Note that open could yield either an array or group. To enforce a specific node type, indicate the "kind":

javascript
let grp = await zarr.open(root.resolve("foo"), { kind: "group" });
let arr = await zarr.open(root.resolve("foo/bar"), { kind: "array" });

INFO

open handles both the v3 and v2 Zarr format. If you know what version of Zarr you are working with beforehand, you can use the open.v2 or open.v3:

javascript
let arr = await zarr.open.v2(root.resolve("foo/bar"), { kind: "array" });

Access a chunk

To load individual array chunks on demand base on their key, use the Array.getChunk method. This feature is useful in applications where you want to load chunks lazily (i.e. a tiled image viewer).

javascript
const chunk = await arr.getChunk([0, 0]);

An in-memory Chunk is represented as strided array:

javascript
console.log(chunk);
// {
//   data: Int32Array([0, 1, 2, 3, 4, 5, 6, 7, 8, 9, 10, 11]),
//   shape: [3, 4],
//   stride: [4, 1],
// }
  • data - a 1D view (e.g., a TypedArray) of the decompressed chunk data.
  • shape - the shape of the chunk
  • stride – the number of elements needed to advance one value along each dimension

This is the minimal representation of the chunk data is often suitable for many applications. However, for further processing or manipulations of the chunk data, you can integrate with scijs/ndarray to convert it into an ndarray object.

javascript
import ndarray from "ndarray";

const view = ndarray(chunk.data, chunk.shape, chunk.stride);
view.get(1, 3); // 7

Create an array or group v3

Given a Location, you can also create an array or group with create:

javascript
import * as zarr from "@zarrita/core";

let root = zarr.root(new Map());
let grp = await zarr.create(root);
let arr = await zarr.create(root.resolve("foo"), {
	data_type: "int32",
	shape: [4, 4],
	chunk_shape: [2, 2],
});
console.log(root.store);
// Map(2) {
//   '/zarr.json' => Uint8Array(66) [ ... ],
//   '/foo/zarr.json' => Uint8Array(392) [ ... ],
// }

Data Typing in TypeScript

Zarr's dynamic nature presents a challenge in accurately representing data types to static type systems. @zarrita/core leverages TypeScript's advanced typing capabilities to extract and communicate Zarr data_type metadata across its APIs.

In essense, you (moreover your editor) is always informed about the data types at hand when working with Zarr via @zarrita/core.

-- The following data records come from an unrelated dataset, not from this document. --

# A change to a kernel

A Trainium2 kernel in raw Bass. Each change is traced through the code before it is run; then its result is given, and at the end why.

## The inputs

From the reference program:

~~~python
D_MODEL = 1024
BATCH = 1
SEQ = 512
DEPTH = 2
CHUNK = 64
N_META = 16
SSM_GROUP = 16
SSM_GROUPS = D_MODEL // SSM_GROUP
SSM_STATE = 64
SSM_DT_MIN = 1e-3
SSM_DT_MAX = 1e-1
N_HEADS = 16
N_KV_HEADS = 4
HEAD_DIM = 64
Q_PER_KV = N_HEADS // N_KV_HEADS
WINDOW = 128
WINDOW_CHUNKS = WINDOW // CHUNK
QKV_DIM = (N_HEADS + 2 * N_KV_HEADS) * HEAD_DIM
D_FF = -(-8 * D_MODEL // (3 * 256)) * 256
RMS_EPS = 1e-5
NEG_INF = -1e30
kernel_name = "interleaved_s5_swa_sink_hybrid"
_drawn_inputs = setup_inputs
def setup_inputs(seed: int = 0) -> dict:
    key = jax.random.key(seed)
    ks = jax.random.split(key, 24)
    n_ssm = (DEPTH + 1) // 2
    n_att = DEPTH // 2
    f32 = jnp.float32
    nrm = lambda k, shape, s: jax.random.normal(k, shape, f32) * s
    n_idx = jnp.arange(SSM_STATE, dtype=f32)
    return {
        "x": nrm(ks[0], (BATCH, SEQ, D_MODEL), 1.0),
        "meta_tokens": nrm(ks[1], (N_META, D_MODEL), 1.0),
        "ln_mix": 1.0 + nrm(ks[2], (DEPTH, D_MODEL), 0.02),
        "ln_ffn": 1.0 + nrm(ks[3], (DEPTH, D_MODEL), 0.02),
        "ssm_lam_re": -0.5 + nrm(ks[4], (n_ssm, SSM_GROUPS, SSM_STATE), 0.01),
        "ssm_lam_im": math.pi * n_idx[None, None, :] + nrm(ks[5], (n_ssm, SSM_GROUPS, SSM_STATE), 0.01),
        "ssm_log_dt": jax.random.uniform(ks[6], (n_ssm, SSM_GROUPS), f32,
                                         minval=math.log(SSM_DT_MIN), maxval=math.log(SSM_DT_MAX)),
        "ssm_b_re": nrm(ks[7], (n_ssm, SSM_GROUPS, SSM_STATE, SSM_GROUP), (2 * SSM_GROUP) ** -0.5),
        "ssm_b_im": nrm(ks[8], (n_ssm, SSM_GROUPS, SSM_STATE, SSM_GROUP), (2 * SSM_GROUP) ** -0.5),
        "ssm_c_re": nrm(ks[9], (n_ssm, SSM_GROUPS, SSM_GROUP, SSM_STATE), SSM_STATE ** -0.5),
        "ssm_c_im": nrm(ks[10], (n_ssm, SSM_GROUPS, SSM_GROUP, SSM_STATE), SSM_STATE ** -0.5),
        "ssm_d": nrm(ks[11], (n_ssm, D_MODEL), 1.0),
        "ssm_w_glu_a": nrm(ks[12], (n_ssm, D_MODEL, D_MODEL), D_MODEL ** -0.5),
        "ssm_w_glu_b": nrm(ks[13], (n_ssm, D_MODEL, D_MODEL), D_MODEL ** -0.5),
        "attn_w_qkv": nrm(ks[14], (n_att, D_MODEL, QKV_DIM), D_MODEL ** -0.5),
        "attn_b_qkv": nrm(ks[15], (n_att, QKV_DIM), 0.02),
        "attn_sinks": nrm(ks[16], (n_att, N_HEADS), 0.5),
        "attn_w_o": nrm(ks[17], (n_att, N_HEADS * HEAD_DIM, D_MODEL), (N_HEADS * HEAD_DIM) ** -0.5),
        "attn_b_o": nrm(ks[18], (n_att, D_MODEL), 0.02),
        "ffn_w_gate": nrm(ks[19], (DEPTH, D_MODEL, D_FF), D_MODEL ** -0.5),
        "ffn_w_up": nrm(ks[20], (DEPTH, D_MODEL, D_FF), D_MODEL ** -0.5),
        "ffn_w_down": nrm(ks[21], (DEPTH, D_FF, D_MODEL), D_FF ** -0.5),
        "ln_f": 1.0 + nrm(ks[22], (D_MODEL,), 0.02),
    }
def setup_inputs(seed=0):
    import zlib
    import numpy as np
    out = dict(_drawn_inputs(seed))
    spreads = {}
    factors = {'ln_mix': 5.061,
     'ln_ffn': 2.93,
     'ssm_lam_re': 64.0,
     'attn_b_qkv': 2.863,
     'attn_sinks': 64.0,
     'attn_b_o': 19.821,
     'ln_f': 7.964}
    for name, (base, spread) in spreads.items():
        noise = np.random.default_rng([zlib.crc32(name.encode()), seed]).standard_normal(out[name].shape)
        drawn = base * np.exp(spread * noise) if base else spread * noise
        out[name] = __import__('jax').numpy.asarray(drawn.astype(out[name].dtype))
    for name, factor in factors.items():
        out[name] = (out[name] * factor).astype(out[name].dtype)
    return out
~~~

TypeScript assists in covering edge cases, but (importantly) steps back once you've demonstrated data correctness.

What does this mean in practice? Imagine that you have a function that requires a BigUint64Array or BigInt64Array:

typescript
function getBigIntValue(
	arr: BigInt64Array | BigUint64Array,
	idx: number,
): bigint {
	return arr[idx];
}

Let's say we create an array with a "int64" data type. Notice how the type system correctly infers that the value of chunk data is a BigInt64Array:

javascript
let arr = await zarr.create(root.resolve("foo"), {
	data_type: "int64",
	shape: [4, 4],
	chunk_shape: [2, 2],
});
let chunk = await arr.getChunk([0, 0]);
// ^ Chunk<"int64">
let data = chunk.data;
// ^ BigInt64Array

Now, when you pass data to a function expecting a BigInt64Array, TypeScript is perfectly happy!

javascript
getBigIntValue(chunk.data, 0); // 0n

But what about when the data type isn't known? Let's say we now open a remote Zarr array:

javascript
let store = new FetchStore("http://localhost:8080/data.zarr");
let arr = await zarr.open(store);
let chunk = await arr.getChunk([0, 0]);

getBigIntValue(chunk.data, 0); // type error!!!

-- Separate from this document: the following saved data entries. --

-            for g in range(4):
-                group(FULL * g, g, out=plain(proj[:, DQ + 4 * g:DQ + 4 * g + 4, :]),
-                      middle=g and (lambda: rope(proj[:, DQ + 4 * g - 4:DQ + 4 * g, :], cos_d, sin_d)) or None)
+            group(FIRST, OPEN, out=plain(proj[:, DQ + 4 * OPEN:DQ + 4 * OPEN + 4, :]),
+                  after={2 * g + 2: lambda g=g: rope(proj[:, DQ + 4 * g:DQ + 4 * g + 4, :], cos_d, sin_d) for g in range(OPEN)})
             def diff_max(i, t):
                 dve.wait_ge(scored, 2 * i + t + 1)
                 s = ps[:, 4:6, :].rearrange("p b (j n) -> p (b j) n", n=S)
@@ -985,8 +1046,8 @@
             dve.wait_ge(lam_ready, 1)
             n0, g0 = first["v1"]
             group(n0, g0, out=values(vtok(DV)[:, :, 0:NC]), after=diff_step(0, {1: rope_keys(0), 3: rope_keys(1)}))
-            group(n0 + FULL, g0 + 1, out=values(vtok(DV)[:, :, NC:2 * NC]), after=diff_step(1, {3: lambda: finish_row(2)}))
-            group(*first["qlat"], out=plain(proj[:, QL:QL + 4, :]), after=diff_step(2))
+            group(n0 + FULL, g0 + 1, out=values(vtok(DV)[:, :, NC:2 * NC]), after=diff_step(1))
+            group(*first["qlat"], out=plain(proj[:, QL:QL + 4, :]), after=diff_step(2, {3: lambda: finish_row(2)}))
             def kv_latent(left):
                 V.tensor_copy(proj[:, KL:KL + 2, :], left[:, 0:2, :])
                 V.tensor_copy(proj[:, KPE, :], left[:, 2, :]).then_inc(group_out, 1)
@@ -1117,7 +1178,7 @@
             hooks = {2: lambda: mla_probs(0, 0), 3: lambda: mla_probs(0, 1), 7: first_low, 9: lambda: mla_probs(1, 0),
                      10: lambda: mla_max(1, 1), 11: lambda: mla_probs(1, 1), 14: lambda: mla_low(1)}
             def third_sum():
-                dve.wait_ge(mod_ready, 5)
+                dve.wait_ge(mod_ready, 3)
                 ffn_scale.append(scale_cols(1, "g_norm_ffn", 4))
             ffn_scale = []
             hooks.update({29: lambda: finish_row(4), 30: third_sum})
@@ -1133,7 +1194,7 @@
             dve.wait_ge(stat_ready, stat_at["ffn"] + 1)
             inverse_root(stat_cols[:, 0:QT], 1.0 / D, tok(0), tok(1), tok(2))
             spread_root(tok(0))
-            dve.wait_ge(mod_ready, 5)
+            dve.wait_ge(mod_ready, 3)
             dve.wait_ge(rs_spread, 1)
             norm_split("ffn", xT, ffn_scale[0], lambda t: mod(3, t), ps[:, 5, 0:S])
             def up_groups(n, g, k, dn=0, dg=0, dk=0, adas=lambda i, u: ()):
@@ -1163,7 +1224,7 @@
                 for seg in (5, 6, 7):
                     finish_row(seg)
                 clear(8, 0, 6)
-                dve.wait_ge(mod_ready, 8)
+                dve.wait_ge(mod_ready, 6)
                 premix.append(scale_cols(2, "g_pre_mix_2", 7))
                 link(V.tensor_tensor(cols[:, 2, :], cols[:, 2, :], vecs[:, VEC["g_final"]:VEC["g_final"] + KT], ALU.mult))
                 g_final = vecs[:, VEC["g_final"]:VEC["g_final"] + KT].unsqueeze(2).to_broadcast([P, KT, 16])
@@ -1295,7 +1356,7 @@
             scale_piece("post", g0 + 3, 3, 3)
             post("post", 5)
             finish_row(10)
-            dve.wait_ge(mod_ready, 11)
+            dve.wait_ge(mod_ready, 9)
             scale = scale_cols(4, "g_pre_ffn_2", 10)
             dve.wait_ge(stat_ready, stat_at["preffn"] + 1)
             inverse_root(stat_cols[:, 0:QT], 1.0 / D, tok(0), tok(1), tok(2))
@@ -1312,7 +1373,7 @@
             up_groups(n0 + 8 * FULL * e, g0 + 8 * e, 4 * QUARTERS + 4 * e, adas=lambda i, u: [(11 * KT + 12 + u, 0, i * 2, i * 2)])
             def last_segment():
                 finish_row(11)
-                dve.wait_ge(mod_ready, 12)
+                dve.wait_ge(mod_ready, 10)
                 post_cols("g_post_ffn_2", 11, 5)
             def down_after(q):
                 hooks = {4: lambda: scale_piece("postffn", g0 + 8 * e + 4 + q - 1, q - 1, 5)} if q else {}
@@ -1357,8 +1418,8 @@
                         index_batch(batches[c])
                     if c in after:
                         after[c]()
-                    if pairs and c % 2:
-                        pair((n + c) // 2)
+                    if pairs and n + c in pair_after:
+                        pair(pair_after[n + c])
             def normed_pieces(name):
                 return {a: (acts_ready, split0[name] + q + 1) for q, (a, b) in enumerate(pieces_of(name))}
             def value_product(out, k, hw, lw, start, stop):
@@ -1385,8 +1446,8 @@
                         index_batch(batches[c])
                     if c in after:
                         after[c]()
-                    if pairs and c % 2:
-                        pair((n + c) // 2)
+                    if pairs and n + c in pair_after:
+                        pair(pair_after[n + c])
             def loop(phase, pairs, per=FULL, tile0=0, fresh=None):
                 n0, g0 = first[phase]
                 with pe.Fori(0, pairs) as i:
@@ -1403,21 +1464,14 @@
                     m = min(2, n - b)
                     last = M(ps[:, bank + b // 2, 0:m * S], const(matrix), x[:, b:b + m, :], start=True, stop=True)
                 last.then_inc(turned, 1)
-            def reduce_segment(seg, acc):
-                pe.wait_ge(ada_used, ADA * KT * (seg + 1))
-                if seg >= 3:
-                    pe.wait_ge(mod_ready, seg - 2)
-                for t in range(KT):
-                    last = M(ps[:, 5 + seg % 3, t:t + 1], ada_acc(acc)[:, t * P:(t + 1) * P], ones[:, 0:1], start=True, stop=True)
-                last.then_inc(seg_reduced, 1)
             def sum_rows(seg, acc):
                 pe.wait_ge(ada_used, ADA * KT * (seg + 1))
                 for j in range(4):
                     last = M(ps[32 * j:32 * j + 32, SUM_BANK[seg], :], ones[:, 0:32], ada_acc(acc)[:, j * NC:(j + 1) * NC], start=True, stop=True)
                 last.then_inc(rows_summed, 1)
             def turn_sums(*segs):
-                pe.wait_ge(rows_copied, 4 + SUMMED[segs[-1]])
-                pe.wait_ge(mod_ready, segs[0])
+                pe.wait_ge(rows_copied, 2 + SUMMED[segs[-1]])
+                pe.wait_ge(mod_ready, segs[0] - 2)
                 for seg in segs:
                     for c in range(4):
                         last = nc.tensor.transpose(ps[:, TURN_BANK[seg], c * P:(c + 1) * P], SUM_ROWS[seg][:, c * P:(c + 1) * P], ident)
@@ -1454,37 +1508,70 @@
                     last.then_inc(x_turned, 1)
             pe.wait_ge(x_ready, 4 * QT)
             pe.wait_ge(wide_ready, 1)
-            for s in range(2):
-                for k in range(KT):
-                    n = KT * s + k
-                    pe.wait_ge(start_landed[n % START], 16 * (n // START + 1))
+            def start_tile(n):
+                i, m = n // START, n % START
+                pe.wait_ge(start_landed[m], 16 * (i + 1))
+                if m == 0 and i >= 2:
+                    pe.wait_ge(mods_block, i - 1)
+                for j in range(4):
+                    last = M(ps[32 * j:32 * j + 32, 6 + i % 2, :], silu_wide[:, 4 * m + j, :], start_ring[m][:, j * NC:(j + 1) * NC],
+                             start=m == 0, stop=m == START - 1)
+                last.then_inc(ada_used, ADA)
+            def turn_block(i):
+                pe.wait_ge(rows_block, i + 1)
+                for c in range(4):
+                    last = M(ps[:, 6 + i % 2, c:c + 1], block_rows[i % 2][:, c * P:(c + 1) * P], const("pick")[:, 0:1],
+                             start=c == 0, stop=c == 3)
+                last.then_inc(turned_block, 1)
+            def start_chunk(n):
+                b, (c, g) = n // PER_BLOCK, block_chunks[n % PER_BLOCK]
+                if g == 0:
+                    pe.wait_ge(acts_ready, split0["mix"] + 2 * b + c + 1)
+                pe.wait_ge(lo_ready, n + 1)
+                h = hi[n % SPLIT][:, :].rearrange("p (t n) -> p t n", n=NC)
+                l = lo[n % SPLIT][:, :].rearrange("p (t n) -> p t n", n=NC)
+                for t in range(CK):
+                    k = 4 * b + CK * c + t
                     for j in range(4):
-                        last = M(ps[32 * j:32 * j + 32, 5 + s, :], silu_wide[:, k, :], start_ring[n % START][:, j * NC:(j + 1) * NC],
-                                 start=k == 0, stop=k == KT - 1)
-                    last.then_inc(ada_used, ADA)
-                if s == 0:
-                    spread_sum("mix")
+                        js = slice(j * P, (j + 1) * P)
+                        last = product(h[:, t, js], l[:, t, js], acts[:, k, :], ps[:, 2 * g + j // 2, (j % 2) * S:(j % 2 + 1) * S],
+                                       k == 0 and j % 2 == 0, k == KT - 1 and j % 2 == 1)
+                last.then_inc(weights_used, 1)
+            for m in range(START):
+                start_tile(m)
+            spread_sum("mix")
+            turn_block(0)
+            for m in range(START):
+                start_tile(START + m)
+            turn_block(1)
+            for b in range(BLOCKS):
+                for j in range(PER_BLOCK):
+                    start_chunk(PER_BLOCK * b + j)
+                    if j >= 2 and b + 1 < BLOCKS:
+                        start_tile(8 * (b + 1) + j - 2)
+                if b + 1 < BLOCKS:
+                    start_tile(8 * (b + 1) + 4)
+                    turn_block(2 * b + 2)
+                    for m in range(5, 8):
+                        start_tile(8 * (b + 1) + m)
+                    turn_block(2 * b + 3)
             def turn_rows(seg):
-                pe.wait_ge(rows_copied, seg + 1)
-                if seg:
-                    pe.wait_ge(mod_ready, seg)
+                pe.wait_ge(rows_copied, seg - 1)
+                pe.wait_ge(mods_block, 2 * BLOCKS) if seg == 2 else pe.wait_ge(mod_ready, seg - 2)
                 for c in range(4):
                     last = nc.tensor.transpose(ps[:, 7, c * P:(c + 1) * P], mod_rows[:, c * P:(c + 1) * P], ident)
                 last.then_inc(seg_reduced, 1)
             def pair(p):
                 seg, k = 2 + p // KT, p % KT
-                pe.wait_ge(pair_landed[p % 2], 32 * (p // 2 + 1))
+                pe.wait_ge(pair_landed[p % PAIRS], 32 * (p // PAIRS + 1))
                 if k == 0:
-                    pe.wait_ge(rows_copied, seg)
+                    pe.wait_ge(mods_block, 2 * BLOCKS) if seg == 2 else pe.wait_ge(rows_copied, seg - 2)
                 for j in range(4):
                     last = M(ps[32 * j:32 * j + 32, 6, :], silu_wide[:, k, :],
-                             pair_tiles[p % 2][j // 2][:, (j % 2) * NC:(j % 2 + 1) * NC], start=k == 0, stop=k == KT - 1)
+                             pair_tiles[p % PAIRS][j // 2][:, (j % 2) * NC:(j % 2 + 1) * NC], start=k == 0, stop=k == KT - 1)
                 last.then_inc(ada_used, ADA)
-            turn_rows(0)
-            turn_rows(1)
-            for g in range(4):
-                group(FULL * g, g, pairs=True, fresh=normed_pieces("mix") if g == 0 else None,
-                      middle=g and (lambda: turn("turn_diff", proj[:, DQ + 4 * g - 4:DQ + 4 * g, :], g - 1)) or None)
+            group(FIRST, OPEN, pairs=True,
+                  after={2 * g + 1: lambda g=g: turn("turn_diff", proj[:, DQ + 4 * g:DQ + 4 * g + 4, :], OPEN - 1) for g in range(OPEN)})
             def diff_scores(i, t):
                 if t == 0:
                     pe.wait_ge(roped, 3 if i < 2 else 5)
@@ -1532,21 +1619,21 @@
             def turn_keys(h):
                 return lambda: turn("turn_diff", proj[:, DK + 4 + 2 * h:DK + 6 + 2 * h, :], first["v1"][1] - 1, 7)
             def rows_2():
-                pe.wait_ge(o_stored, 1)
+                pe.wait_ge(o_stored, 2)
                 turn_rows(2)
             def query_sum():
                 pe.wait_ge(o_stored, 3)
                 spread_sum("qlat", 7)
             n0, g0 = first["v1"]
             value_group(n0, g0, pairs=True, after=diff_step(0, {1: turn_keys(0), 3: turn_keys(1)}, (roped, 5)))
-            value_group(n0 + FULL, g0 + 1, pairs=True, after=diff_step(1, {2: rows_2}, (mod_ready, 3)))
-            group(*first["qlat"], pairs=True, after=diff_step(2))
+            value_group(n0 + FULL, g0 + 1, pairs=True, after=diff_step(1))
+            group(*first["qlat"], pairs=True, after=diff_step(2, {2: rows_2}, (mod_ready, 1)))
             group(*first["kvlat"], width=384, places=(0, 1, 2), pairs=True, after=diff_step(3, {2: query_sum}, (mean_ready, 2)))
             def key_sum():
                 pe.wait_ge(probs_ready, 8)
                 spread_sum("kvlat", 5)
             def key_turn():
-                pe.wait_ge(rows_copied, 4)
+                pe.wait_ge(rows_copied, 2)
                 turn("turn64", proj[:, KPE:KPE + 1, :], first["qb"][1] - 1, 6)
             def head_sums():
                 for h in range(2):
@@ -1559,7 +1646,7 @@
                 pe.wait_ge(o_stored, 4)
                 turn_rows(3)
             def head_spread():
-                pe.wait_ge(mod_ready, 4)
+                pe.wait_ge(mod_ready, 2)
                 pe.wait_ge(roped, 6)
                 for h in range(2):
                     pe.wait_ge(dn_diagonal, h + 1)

Here, TypeScript flags a type error because it can't verify that chunk.data is a BigInt64Array or BigUint64Array. To ensure we're working with the expected data type (and make TypeScript happy), we can introduce a type guard to narrow the chunk.data type:

javascript
if (
	chunk.data instanceof BigInt64Array ||
	chunk.data instanceof BigUint64Array
) {
	getBigIntValue(chunk.data, 0); // 0n
} else {
	throw Error("oops we don't support this!");
}

Assert data types like this repeatedly can be cumbersome and repetative.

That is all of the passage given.